※画像はiOS版
発売元:サイバード
初出:2010年
サイバードは1998年に設立された、モバイルを軸としたコンテンツサービス・ゲームの提供を主業務とする企業。彼らのコンテンツの中でも最大の人気を誇るのが、女性向けの運営型ゲーム『イケメン』シリーズだ。累計4,500万人もの利用者数*1を記録しており、コンソール作品との単純な比較はできないとしても、この分野では最大手のサービスのひとつと見なして間違いないだろう。
2009年に恋愛ゲーム市場に参入したサイバードは、2010年にシリーズ第一弾の『イケメン大奥★恋の園』をフィーチャーフォン向けにリリースした*2。男女逆転した大奥を舞台に、多彩なイケメンたちと繰り広げられる恋愛を楽しめる――このコンセプトが大ヒットして、以降も戦国や幕末や現代や異世界など、舞台とキャラクターを様々に変えたシリーズが発表されていく。

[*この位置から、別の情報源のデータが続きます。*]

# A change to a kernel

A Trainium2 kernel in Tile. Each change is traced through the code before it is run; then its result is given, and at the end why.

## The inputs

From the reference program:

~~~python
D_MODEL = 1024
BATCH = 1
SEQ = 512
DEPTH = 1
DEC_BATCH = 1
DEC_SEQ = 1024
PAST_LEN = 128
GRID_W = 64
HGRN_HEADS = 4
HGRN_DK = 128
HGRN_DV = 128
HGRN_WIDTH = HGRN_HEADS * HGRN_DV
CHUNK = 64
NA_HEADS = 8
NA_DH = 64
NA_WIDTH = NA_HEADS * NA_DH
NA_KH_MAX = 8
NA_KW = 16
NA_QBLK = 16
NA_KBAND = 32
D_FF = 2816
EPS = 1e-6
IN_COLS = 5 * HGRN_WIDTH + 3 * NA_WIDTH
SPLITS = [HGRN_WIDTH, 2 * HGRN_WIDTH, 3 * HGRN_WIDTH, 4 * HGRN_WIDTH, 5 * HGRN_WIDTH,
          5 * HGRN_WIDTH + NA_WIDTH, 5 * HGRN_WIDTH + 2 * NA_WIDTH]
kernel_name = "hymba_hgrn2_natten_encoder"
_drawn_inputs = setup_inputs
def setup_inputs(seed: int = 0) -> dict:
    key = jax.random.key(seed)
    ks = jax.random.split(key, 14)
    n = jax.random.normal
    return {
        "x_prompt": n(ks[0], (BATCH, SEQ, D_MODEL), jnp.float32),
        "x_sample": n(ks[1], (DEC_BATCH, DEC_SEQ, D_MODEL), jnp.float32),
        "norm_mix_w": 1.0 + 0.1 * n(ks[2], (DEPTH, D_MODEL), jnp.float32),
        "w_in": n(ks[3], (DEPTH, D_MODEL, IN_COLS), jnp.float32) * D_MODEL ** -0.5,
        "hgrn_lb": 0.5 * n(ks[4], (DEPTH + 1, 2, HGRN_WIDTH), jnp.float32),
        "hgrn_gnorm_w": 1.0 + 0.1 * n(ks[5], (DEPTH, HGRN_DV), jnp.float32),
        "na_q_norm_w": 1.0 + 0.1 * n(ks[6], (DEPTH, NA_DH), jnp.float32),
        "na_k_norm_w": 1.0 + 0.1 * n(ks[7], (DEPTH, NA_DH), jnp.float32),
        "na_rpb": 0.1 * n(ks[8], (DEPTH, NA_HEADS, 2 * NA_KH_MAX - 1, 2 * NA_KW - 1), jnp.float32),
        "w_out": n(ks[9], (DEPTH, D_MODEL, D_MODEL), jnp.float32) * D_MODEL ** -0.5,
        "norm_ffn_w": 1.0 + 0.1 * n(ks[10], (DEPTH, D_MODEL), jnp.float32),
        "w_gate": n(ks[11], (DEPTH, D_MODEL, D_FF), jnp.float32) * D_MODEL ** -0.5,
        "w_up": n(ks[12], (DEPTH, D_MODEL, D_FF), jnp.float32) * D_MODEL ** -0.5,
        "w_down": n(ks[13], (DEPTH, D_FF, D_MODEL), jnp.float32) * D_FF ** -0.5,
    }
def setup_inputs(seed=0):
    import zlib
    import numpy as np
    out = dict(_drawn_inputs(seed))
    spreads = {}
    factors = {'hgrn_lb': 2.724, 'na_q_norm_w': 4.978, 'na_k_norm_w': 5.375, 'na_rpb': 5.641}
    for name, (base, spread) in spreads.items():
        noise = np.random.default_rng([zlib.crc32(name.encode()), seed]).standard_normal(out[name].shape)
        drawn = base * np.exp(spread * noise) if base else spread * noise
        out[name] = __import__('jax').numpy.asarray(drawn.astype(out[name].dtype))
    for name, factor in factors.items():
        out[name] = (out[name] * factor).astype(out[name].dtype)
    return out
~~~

シリーズの共通点は、基本プレイ無料であること。可愛らしいアバター機能が充実していること。そしてストーリーはチケット(物語券)で読み進めていくことだ。毎日のログインで補充されるこのアイテムで、1日につきある程度は無料で読むことができ、早く先に進みたい場合は課金してほしいというシステムになっている。このストーリーチケットシステムを採用している作品は他にもあるが、その草分け的存在でもあるだろう。
※画像はiOS版
ノベルパート部分はオーソドックスで、時には選択肢も表示される。選んだ答えによって至福の愛か激情の愛かという具合に、その後のストーリーに変化が生じるだけでなくエンディングも複数用意されている。多くの運営型ゲームのストーリーが一本道であることを考えると、なかなか珍しいことだ。

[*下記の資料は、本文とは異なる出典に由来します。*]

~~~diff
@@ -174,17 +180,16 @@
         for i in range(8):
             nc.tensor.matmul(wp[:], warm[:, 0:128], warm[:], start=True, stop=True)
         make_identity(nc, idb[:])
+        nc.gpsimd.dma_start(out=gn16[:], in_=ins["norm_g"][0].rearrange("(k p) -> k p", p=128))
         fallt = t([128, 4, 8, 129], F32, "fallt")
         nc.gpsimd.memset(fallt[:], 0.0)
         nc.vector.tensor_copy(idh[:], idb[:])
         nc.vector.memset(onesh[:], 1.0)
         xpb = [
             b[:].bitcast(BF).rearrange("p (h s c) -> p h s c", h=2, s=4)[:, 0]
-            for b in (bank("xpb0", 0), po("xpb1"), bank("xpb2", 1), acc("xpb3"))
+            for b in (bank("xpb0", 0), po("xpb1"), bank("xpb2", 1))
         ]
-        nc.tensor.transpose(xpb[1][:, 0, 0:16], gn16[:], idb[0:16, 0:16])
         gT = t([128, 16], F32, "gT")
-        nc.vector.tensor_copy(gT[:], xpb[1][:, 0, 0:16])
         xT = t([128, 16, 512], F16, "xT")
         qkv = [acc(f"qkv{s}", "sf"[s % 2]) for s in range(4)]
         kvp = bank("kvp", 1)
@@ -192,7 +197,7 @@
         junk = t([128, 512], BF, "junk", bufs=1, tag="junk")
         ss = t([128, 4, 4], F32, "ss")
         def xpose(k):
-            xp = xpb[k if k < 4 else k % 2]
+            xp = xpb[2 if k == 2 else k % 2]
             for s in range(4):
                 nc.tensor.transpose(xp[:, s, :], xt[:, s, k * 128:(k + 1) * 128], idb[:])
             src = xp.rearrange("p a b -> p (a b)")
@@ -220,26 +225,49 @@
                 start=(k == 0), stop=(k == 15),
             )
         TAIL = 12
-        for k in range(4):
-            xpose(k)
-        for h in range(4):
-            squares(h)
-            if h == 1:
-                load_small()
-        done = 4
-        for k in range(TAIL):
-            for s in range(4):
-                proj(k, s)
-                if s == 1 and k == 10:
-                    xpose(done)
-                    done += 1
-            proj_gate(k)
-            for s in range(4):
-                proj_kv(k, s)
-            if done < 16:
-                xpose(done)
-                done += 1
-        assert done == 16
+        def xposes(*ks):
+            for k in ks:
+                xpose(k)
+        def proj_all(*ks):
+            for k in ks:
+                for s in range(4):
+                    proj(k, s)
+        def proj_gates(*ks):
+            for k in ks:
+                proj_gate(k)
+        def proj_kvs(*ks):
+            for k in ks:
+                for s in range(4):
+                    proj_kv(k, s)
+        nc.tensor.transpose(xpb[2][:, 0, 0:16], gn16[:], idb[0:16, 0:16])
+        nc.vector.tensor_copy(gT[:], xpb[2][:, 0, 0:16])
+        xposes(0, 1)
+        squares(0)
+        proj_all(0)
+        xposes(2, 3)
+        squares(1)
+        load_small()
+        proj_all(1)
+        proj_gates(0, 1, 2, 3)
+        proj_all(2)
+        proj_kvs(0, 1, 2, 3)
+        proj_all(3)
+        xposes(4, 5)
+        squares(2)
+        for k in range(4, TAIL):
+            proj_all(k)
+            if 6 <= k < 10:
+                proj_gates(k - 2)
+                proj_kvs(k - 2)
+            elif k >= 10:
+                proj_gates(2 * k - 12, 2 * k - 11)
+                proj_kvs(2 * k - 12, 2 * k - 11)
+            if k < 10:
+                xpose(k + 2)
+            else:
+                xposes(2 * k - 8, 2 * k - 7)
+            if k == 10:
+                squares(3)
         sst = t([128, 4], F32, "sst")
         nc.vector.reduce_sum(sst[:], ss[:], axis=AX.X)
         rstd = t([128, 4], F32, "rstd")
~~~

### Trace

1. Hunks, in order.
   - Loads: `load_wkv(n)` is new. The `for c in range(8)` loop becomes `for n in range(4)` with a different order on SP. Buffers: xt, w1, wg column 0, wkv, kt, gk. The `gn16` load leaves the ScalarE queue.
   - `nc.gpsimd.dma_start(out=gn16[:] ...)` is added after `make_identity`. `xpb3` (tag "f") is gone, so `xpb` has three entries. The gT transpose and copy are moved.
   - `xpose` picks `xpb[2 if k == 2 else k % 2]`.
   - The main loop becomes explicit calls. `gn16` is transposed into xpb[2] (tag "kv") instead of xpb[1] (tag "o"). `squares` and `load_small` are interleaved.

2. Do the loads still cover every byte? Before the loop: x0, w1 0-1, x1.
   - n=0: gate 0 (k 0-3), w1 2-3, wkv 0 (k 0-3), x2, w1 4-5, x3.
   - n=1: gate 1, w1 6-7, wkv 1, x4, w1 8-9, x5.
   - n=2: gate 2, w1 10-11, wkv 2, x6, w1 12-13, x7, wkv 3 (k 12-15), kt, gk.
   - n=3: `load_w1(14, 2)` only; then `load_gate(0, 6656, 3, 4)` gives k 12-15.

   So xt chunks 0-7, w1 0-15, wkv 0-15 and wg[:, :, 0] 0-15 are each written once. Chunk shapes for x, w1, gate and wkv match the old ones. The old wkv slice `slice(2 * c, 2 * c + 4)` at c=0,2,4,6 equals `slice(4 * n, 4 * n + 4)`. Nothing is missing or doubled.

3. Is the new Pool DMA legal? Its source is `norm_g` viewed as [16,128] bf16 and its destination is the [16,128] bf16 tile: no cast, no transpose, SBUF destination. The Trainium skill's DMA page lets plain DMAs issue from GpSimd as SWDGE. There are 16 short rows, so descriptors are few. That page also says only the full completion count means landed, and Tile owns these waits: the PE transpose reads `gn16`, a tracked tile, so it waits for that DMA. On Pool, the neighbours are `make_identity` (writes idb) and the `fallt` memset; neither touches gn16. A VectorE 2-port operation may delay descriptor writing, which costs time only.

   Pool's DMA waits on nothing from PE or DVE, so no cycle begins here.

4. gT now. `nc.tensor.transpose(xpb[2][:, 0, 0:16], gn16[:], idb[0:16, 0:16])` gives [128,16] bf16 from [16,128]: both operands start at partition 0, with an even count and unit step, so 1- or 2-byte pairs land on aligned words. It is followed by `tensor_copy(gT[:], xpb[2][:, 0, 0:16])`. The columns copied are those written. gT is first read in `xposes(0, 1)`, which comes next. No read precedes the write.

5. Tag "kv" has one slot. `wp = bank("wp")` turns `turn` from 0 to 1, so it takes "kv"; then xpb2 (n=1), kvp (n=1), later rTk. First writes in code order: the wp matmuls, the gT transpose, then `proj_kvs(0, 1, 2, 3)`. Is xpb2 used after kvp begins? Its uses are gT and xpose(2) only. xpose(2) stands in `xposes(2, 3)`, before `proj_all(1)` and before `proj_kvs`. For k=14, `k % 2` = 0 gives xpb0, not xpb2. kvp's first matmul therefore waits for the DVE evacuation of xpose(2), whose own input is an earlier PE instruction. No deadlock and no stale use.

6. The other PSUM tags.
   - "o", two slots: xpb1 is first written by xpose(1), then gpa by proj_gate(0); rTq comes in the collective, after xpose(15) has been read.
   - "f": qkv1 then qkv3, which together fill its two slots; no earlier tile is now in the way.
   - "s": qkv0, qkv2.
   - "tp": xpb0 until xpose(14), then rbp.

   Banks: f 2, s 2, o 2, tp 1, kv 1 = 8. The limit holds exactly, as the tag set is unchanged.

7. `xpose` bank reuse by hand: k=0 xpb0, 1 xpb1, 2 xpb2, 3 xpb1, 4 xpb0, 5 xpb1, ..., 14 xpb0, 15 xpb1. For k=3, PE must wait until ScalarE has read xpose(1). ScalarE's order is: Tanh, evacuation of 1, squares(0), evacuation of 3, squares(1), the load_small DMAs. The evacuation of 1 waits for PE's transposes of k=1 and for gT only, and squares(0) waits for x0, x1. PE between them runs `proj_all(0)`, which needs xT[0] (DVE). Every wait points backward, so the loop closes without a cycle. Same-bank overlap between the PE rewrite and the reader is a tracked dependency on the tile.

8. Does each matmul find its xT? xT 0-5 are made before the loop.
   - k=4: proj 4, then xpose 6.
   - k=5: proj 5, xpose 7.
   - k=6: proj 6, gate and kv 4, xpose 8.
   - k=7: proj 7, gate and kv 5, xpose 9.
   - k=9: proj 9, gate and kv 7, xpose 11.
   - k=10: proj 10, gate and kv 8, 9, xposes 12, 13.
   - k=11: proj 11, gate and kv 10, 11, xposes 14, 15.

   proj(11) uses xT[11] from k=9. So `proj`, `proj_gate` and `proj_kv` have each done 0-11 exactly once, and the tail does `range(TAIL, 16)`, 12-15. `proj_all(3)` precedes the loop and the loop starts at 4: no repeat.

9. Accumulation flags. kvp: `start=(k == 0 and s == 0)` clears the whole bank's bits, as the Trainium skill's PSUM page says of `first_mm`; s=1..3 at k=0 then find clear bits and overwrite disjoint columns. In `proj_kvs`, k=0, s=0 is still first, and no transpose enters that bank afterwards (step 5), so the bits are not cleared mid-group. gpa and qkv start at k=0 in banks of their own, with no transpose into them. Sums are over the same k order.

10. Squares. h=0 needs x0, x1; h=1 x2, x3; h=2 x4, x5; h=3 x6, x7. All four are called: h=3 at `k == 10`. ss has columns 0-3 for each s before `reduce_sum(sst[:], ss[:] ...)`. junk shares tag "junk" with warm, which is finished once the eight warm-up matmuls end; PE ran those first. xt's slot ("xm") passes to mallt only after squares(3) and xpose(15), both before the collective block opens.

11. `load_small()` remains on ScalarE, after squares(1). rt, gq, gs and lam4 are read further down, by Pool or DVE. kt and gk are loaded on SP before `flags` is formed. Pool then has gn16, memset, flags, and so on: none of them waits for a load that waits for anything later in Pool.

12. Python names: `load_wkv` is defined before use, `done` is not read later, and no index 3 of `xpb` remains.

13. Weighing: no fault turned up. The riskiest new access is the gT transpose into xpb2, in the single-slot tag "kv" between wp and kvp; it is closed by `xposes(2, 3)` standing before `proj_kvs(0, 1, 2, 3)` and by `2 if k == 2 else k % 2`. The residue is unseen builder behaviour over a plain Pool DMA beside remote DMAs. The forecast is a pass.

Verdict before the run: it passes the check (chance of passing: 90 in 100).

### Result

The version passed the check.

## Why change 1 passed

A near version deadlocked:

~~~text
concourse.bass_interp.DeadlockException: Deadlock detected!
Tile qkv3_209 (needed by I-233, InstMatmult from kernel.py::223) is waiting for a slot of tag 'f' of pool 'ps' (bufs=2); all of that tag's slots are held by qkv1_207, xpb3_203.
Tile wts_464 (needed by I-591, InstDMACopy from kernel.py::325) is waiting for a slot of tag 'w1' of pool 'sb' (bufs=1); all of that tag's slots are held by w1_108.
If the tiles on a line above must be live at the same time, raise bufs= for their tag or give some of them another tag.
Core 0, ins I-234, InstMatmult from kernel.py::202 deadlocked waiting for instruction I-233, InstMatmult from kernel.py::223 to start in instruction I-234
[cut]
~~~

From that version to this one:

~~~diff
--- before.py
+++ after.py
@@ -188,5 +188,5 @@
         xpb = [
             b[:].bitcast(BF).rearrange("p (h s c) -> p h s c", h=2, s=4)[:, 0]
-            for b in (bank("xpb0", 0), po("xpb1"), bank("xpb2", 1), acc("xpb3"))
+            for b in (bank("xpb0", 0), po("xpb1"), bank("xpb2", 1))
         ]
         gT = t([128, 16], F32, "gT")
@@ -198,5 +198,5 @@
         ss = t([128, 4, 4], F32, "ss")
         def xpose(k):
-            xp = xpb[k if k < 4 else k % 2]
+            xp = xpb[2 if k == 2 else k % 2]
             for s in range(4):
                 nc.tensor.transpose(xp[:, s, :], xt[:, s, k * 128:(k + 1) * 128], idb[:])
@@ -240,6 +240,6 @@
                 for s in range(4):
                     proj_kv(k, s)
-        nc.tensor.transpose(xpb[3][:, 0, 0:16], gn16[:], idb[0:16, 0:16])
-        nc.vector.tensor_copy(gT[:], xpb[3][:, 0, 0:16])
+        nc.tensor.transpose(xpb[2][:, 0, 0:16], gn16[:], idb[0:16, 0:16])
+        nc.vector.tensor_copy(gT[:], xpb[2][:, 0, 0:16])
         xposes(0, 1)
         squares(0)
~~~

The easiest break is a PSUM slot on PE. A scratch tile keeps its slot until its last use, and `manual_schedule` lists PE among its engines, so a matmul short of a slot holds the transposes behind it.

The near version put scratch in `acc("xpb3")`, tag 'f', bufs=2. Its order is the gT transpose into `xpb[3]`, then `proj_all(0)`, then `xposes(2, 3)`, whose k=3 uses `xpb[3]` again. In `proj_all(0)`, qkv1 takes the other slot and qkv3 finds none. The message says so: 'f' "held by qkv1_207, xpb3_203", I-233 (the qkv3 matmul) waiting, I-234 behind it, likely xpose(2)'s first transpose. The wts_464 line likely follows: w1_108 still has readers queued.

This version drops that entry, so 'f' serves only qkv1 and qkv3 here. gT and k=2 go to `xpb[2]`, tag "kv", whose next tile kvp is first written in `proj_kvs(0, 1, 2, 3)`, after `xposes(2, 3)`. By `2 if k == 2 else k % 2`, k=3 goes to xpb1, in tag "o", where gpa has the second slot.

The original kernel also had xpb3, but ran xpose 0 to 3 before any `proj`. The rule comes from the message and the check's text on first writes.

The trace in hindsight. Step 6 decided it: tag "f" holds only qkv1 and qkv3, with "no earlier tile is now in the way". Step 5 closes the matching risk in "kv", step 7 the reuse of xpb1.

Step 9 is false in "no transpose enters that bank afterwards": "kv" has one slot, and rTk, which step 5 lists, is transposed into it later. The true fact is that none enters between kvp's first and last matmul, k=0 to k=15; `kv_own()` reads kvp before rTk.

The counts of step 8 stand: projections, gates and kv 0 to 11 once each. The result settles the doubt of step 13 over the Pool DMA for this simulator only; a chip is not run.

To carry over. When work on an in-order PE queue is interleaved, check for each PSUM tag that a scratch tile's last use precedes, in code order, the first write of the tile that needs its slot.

また運営型ゲームの場合、気に入ったキャラクターを見つけてもガチャを回すことでしか入手できないということが多々ある。しかし本シリーズはキャラクターの所持という概念がそもそもなく、勢揃いした恋の相手を自由に決めることができる。特別ストーリーの閲覧については課金しなければならないこともあるが、本編ストーリーについては地道に続けていれば一切課金せずともよく、全員と結ばれることができる。このハードルの低さが、利用者数累計4,500万人という数字に繋がったのだ。
『歪みの国のアリス』でも述べたが、モバイルゲームはコンソール機を持っていない人にもリーチする。女性向け恋愛ゲームという世界にまったく縁がなかった人も、本シリーズがきっかけで知ることができたというケースは少なくないはずだ。このジャンルのユーザー層を拡大したという意味で、『イケメン』シリーズの功績は決して小さくない。

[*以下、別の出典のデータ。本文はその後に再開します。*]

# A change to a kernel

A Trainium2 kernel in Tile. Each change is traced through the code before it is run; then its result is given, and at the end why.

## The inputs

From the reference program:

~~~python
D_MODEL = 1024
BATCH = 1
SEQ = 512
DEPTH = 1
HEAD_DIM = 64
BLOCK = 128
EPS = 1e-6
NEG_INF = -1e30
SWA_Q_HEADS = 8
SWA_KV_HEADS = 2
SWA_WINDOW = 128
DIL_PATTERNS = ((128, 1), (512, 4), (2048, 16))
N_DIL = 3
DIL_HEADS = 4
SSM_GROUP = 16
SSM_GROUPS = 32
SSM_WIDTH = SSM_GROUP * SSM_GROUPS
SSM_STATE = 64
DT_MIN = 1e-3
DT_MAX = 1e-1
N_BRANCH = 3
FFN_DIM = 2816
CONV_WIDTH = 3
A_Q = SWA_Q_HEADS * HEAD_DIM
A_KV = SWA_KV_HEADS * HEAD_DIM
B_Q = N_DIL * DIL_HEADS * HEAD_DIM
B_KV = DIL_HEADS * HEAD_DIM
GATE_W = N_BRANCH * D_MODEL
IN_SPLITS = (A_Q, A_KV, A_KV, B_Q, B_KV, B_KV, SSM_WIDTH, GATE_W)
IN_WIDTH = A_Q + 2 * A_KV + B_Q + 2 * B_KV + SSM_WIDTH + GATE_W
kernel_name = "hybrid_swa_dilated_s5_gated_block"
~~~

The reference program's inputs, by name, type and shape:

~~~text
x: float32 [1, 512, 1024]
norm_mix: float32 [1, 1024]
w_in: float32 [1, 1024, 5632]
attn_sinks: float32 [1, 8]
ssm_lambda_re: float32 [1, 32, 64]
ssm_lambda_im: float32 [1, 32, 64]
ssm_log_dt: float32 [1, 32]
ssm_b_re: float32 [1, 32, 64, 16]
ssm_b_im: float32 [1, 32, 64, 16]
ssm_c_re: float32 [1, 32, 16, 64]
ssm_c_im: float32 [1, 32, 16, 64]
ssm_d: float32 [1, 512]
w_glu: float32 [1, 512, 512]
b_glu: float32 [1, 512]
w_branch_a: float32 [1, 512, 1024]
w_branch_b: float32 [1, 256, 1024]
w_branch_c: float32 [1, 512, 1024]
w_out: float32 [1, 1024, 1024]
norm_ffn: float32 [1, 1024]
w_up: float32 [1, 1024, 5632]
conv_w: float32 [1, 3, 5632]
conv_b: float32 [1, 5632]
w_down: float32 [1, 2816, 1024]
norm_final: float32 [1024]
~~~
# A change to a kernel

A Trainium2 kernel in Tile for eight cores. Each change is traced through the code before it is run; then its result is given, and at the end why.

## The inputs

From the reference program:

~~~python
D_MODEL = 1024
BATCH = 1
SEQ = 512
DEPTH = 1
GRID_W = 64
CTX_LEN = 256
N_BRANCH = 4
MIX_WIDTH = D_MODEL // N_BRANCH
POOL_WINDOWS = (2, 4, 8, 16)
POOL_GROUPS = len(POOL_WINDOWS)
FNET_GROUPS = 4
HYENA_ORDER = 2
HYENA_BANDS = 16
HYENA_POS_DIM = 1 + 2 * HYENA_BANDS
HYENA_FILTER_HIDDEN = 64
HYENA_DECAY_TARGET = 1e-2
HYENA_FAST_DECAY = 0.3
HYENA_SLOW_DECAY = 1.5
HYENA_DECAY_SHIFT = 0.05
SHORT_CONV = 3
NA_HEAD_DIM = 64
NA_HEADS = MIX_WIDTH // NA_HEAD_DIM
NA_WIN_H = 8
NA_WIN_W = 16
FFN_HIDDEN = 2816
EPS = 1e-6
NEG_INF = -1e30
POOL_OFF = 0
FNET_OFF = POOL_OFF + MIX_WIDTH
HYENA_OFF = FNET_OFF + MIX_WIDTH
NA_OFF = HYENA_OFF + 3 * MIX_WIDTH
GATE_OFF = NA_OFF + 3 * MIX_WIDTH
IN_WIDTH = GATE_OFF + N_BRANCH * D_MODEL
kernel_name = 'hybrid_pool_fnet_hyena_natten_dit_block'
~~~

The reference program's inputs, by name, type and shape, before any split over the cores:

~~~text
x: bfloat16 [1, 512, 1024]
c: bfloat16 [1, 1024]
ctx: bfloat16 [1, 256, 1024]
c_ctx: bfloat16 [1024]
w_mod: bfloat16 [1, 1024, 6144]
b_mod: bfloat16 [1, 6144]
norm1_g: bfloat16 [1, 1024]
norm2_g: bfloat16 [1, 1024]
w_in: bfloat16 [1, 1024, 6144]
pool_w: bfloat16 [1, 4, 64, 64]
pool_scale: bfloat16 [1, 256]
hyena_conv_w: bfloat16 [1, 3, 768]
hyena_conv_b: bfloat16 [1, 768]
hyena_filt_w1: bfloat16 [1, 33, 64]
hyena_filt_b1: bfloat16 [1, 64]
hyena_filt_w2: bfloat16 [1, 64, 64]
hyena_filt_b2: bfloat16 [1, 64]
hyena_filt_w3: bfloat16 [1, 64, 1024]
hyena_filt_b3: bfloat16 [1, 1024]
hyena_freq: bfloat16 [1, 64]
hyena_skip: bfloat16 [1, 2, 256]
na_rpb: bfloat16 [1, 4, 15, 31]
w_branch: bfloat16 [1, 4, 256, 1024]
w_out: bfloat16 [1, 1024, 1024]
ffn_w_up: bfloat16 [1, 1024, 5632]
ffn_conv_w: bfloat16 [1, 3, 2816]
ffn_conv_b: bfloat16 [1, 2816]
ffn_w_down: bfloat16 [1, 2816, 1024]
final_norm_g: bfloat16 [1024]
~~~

運営型ゲームの宿命としてすでにサービス終了しているタイトルがあり、また今後、いずれすべてのタイトルがその道を辿るであろうことは欠点として挙げられるかもしれない。しかしヒットシリーズだけに関連グッズが多くリリースされており、コンソール移植された作品もある。数多ある女性向け運営型ゲームの中でも、将来にわたって愛好家たちの心に残るシリーズの筆頭格だろう。
© CYBIRD
*1:イケメンシリーズ
https://www.cybird.co.jp/our_business/ikemen/
*2:本シリーズは公式には、スマートフォンアプリ版『イケメン大奥★恋の園』をリリースした2012年をシリーズの起点としているが、本稿ではフィーチャーフォン版を初出とした。